What you are asked to do: From the entries below, gather every line containing the string "width".
[[ Data shown open ]]
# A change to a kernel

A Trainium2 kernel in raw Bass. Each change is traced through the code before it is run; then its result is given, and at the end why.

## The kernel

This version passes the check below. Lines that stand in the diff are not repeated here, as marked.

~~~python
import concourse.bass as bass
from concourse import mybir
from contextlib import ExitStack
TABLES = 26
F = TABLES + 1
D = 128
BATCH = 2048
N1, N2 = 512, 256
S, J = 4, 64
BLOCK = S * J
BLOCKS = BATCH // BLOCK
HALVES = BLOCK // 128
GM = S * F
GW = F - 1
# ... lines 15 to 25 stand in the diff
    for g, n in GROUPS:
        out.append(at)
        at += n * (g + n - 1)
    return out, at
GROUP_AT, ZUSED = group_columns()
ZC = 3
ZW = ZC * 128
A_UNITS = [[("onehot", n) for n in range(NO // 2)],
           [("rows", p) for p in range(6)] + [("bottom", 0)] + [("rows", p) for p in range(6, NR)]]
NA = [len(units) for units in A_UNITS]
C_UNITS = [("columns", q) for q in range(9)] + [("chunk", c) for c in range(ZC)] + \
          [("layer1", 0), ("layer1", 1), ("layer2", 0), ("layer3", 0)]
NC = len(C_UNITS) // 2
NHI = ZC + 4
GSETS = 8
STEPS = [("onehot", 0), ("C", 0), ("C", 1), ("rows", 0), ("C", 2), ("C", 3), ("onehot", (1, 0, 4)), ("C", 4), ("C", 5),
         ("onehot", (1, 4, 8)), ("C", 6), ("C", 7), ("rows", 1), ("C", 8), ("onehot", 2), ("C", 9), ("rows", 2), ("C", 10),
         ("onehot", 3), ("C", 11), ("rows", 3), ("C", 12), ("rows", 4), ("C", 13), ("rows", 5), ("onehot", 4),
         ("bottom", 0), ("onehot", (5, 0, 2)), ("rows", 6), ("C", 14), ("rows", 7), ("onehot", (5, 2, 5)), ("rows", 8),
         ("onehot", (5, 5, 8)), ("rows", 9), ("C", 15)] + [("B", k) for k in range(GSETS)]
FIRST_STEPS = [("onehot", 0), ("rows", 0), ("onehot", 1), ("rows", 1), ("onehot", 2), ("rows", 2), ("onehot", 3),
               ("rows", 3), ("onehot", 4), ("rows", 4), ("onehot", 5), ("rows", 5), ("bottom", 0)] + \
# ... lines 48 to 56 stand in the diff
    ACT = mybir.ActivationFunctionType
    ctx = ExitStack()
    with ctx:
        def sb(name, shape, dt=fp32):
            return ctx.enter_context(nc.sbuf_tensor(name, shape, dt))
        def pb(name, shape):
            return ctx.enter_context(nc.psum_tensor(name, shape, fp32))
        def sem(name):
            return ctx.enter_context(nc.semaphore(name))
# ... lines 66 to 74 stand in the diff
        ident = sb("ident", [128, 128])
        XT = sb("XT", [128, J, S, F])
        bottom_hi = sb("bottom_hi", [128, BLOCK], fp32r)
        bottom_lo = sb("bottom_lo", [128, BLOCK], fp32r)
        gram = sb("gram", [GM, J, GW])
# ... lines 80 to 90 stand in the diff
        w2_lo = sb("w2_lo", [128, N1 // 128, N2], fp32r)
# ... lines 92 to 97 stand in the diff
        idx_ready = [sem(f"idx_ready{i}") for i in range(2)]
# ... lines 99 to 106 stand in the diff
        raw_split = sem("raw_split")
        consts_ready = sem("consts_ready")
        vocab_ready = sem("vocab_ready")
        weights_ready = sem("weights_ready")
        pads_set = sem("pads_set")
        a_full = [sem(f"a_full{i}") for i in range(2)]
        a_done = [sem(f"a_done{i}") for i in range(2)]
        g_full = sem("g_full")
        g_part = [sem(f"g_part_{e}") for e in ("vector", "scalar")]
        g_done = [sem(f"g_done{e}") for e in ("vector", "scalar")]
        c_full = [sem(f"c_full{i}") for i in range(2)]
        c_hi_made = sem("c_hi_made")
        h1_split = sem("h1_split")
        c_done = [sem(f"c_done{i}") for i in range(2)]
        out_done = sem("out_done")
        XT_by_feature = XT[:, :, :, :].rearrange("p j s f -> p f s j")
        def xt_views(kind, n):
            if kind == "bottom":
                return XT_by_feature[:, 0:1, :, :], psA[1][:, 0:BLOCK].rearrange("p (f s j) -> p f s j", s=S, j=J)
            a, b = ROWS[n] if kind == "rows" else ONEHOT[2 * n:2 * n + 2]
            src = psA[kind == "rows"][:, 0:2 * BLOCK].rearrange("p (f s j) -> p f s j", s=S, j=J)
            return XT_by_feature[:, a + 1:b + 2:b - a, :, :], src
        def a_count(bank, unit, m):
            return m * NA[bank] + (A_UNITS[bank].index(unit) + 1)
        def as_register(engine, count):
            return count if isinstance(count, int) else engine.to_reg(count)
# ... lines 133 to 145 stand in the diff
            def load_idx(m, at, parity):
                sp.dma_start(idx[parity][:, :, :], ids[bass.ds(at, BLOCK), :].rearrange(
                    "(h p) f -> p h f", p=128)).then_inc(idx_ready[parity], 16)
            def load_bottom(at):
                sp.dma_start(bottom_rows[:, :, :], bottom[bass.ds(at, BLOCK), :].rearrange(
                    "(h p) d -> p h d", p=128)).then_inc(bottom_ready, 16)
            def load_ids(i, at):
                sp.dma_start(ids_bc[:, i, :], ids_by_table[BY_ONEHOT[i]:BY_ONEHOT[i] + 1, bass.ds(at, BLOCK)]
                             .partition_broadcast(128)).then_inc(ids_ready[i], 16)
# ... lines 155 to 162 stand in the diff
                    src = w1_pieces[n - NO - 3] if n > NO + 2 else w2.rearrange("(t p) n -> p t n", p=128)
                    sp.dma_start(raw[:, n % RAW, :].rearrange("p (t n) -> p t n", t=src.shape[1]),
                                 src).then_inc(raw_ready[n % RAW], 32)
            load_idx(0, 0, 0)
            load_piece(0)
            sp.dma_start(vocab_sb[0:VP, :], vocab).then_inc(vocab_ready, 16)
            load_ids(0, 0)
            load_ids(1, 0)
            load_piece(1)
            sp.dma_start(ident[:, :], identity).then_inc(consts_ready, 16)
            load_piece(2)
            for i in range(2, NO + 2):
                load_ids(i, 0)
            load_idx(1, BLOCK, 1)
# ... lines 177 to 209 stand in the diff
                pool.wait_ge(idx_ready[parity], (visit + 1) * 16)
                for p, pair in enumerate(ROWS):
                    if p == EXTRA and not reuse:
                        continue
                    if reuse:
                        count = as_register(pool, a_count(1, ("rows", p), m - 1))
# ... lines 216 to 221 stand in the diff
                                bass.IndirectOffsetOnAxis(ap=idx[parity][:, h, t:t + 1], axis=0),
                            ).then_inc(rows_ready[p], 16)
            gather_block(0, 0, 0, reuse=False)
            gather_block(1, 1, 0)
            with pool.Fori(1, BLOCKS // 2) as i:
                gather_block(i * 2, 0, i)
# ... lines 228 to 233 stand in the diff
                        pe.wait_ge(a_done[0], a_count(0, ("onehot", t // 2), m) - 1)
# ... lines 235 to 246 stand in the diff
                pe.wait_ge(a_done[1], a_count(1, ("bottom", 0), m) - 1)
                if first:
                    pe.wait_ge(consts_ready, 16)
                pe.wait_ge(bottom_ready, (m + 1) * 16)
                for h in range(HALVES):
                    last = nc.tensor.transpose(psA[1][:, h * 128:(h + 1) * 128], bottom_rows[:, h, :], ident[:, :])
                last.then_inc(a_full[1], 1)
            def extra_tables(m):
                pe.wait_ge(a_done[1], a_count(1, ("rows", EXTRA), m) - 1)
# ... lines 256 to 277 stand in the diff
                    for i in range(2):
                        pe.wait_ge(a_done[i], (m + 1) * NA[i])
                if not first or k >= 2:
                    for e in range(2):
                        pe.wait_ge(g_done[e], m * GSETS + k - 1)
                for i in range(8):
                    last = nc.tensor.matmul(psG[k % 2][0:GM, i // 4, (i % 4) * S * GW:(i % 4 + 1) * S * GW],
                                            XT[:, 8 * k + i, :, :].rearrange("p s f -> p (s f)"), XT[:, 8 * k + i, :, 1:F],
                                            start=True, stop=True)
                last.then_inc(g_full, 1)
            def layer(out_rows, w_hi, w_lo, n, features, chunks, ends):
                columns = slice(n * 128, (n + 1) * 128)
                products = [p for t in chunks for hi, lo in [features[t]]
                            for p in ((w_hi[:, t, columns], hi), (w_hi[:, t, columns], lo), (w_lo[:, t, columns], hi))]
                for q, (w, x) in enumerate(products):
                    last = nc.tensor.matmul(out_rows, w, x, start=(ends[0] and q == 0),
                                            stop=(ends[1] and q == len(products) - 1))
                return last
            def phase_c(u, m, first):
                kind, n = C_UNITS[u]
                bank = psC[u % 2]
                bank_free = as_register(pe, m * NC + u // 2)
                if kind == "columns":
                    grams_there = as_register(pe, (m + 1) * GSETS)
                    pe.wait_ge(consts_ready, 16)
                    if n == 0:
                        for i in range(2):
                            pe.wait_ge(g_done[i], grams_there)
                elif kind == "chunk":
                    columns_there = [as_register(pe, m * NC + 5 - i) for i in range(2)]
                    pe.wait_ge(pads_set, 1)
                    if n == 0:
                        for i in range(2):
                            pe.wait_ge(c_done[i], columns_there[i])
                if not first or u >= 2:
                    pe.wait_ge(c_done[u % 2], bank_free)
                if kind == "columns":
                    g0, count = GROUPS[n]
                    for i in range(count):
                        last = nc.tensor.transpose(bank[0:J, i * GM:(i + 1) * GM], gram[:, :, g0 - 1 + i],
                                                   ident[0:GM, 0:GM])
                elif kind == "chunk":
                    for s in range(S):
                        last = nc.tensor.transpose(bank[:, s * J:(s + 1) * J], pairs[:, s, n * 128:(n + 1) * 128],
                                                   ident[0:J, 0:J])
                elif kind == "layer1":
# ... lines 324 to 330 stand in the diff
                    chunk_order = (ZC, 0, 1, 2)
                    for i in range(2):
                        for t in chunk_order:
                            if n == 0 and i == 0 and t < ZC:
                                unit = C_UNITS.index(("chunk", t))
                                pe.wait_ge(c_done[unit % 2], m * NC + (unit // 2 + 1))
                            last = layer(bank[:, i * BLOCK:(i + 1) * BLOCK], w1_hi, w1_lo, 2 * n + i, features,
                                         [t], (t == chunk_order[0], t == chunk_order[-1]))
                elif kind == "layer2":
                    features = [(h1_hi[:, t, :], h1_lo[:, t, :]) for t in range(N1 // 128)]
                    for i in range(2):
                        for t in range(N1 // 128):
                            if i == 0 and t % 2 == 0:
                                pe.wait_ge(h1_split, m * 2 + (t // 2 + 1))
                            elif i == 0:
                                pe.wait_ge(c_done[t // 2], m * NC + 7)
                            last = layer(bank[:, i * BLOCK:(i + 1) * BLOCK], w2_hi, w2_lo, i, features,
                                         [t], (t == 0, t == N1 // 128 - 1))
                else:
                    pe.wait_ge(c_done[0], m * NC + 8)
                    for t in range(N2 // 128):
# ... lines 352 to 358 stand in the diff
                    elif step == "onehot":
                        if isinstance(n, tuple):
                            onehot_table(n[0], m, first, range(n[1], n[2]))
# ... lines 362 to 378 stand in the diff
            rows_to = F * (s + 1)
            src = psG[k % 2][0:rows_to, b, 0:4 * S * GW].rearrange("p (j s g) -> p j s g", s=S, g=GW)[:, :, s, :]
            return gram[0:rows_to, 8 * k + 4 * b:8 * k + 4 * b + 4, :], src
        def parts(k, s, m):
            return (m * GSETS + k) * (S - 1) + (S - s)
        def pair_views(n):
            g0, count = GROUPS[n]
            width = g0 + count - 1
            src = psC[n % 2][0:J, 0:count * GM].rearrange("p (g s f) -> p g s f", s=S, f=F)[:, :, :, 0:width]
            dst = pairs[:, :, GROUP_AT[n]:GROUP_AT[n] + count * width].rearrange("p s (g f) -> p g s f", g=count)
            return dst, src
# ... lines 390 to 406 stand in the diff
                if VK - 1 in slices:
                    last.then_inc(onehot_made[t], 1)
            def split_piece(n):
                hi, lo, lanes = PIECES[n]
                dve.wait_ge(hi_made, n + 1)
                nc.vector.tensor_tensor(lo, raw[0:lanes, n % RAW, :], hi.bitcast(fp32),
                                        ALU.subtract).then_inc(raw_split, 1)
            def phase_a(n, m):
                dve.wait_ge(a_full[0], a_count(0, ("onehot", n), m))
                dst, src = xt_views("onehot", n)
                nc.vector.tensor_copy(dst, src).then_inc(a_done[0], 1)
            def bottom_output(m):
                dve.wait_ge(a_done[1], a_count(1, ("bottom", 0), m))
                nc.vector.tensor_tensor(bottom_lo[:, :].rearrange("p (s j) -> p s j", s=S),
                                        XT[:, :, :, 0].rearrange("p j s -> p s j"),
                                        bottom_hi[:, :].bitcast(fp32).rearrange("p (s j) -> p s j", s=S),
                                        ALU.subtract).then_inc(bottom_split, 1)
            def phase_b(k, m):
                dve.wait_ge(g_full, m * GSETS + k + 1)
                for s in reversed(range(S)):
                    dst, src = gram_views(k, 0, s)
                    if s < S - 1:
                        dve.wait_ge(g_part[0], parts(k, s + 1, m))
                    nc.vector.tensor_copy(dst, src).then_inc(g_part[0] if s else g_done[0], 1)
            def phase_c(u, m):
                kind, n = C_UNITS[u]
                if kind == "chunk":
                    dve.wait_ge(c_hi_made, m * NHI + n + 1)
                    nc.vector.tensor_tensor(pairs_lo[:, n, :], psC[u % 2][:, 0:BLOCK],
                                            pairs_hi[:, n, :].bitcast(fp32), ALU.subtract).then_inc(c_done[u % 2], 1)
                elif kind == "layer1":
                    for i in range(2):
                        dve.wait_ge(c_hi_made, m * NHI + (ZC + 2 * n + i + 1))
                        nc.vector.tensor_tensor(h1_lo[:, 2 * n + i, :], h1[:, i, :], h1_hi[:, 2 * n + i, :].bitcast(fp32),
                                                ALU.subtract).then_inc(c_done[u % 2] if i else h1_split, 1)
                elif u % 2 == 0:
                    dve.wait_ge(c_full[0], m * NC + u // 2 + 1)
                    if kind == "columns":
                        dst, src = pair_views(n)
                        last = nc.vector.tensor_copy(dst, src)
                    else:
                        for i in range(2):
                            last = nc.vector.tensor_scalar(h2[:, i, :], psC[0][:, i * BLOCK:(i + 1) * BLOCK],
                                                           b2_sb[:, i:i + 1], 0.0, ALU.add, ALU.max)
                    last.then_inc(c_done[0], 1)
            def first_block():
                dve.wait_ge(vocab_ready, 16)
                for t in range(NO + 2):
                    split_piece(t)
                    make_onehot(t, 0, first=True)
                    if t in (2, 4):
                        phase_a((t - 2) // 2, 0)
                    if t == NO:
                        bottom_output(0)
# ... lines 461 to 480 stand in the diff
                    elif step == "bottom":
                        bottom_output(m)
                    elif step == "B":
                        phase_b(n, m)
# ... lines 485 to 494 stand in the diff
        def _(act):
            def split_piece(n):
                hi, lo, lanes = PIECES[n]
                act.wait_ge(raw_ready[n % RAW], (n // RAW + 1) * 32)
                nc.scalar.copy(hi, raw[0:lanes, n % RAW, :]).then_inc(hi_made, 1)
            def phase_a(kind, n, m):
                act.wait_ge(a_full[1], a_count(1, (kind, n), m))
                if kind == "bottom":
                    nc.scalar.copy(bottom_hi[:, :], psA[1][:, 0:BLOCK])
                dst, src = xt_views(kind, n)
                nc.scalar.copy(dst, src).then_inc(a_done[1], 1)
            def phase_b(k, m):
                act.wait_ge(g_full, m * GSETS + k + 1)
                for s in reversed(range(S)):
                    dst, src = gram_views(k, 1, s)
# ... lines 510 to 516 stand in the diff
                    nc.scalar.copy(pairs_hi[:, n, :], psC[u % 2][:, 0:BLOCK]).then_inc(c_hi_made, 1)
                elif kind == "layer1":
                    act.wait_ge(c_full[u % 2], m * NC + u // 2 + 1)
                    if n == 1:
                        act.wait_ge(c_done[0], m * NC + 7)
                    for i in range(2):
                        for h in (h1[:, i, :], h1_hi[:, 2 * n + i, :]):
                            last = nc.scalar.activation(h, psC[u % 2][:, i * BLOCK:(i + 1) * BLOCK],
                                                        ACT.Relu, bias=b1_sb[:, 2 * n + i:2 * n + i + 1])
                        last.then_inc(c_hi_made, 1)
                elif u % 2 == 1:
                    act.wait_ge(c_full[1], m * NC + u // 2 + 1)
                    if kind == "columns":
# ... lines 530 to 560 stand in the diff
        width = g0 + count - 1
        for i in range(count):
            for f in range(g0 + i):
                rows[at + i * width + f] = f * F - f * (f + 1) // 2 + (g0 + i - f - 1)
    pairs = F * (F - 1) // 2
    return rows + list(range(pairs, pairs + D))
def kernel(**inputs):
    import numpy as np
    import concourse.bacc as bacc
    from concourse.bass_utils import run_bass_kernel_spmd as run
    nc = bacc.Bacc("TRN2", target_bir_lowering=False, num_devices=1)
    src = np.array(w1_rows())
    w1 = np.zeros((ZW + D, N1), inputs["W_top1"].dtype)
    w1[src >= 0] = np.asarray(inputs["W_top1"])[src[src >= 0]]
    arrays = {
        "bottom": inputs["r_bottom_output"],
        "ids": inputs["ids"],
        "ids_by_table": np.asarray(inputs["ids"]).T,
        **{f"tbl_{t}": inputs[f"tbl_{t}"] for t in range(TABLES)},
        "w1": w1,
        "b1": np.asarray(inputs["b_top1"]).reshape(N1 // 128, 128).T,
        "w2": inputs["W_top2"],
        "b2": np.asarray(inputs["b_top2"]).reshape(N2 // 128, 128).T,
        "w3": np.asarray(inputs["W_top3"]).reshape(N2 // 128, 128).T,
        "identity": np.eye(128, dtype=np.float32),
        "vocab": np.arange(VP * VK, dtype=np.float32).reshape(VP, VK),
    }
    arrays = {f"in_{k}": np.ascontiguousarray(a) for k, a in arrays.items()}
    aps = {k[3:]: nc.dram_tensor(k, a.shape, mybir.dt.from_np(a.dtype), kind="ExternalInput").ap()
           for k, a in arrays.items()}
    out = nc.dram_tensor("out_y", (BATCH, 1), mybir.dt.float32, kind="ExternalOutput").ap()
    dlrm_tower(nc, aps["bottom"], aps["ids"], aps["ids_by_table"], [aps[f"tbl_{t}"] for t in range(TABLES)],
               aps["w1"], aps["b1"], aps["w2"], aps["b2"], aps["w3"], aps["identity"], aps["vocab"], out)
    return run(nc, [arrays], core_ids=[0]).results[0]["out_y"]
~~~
[[ Data shown closed ]]
Exercise answer:
            width = g0 + count - 1
            src = psC[n % 2][0:J, 0:count * GM].rearrange("p (g s f) -> p g s f", s=S, f=F)[:, :, :, 0:width]
            dst = pairs[:, :, GROUP_AT[n]:GROUP_AT[n] + count * width].rearrange("p s (g f) -> p g s f", g=count)
        width = g0 + count - 1
                rows[at + i * width + f] = f * F - f * (f + 1) // 2 + (g0 + i - f - 1)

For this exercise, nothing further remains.